Records from a dataset:
___
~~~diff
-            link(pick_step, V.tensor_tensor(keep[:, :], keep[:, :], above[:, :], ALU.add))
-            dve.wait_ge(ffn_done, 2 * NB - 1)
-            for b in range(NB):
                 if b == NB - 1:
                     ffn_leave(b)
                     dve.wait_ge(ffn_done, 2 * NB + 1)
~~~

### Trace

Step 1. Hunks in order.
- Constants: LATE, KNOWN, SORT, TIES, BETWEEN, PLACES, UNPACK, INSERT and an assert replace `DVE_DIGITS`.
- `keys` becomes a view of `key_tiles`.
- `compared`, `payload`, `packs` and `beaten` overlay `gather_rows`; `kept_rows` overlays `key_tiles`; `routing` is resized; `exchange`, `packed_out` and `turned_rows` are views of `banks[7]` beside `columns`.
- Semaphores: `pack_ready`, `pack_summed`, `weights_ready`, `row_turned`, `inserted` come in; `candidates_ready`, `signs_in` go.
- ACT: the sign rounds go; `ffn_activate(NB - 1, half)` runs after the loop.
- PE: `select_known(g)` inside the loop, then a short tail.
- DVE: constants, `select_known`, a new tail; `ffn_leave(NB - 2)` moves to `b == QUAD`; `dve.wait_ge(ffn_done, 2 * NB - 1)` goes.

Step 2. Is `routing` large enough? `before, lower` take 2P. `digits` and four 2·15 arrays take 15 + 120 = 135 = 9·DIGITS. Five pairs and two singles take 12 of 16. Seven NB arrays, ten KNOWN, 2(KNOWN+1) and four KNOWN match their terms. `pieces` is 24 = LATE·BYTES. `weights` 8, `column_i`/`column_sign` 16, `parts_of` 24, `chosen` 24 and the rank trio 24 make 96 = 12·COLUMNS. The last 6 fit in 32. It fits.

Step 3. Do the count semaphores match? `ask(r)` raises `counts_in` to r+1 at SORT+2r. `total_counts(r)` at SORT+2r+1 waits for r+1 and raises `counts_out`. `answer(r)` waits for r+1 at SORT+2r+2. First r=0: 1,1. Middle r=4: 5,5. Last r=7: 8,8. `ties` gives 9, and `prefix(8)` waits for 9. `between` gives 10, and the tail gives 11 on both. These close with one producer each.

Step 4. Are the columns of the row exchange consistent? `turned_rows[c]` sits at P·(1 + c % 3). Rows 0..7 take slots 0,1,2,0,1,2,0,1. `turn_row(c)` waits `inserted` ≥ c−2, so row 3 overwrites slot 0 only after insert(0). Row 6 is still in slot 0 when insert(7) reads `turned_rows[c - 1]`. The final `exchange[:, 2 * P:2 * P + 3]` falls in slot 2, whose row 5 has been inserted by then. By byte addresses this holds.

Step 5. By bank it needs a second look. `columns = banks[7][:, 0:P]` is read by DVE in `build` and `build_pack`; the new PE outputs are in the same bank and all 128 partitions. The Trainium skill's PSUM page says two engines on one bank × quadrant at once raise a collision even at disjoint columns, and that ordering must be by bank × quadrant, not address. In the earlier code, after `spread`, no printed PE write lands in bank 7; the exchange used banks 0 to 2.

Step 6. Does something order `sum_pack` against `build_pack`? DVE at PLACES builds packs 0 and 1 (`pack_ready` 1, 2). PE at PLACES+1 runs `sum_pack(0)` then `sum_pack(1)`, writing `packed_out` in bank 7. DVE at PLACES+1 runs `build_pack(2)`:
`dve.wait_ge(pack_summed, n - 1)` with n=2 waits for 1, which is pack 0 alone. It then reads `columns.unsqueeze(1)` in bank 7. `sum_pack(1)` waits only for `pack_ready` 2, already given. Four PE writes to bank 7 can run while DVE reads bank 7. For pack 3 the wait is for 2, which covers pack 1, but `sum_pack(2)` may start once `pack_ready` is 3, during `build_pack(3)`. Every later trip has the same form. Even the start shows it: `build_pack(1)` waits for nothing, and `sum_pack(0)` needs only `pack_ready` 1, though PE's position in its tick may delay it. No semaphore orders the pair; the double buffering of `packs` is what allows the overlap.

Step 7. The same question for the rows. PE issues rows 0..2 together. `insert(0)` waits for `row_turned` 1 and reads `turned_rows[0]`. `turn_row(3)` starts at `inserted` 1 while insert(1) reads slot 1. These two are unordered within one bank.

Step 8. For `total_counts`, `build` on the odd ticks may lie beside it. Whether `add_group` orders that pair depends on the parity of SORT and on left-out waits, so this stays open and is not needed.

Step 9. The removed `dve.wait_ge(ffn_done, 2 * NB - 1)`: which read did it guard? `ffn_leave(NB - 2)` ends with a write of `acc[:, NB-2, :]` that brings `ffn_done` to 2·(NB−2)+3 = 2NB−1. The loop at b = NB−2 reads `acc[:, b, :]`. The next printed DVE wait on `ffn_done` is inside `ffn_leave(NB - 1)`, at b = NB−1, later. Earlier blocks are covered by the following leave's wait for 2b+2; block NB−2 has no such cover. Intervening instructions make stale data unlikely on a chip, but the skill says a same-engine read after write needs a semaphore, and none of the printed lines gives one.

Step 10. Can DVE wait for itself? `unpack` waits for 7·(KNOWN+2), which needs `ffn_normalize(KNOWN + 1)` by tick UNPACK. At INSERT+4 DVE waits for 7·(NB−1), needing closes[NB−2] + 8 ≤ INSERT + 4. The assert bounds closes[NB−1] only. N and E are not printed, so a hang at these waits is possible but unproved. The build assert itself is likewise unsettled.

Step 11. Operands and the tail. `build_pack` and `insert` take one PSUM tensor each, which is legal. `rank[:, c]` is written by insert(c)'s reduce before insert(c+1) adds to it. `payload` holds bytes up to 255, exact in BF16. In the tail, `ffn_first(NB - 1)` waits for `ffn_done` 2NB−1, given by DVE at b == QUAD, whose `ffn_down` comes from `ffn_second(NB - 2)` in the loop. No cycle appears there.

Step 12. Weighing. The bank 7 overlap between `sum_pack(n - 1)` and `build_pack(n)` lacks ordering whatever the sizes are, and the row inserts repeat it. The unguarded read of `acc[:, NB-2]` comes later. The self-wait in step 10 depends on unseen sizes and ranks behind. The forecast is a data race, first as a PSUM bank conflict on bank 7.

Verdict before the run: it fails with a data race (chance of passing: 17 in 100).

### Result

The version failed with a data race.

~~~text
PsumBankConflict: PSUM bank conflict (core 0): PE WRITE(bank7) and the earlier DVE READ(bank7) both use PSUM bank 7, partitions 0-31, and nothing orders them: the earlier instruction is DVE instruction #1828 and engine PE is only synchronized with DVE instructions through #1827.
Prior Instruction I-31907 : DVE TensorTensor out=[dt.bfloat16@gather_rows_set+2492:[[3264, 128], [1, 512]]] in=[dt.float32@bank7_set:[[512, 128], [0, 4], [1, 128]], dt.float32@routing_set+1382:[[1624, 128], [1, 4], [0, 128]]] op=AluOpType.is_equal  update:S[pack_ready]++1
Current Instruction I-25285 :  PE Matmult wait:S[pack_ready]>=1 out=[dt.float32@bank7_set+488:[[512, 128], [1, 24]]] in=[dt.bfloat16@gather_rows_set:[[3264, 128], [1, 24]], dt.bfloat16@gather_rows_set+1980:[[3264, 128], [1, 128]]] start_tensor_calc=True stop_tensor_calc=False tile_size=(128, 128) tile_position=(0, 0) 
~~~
___
• _TASK_:
Where a line of the records above holds the word "after", copy that line.

• _THE COMPLETED TASK_:
- ACT: the sign rounds go; `ffn_activate(NB - 1, half)` runs after the loop.
Step 4. Are the columns of the row exchange consistent? `turned_rows[c]` sits at P·(1 + c % 3). Rows 0..7 take slots 0,1,2,0,1,2,0,1. `turn_row(c)` waits `inserted` ≥ c−2, so row 3 overwrites slot 0 only after insert(0). Row 6 is still in slot 0 when insert(7) reads `turned_rows[c - 1]`. The final `exchange[:, 2 * P:2 * P + 3]` falls in slot 2, whose row 5 has been inserted by then. By byte addresses this holds.
Step 5. By bank it needs a second look. `columns = banks[7][:, 0:P]` is read by DVE in `build` and `build_pack`; the new PE outputs are in the same bank and all 128 partitions. The Trainium skill's PSUM page says two engines on one bank × quadrant at once raise a collision even at disjoint columns, and that ordering must be by bank × quadrant, not address. In the earlier code, after `spread`, no printed PE write lands in bank 7; the exchange used banks 0 to 2.
Step 9. The removed `dve.wait_ge(ffn_done, 2 * NB - 1)`: which read did it guard? `ffn_leave(NB - 2)` ends with a write of `acc[:, NB-2, :]` that brings `ffn_done` to 2·(NB−2)+3 = 2NB−1. The loop at b = NB−2 reads `acc[:, b, :]`. The next printed DVE wait on `ffn_done` is inside `ffn_leave(NB - 1)`, at b = NB−1, later. Earlier blocks are covered by the following leave's wait for 2b+2; block NB−2 has no such cover. Intervening instructions make stale data unlikely on a chip, but the skill says a same-engine read after write needs a semaphore, and none of the printed lines gives one.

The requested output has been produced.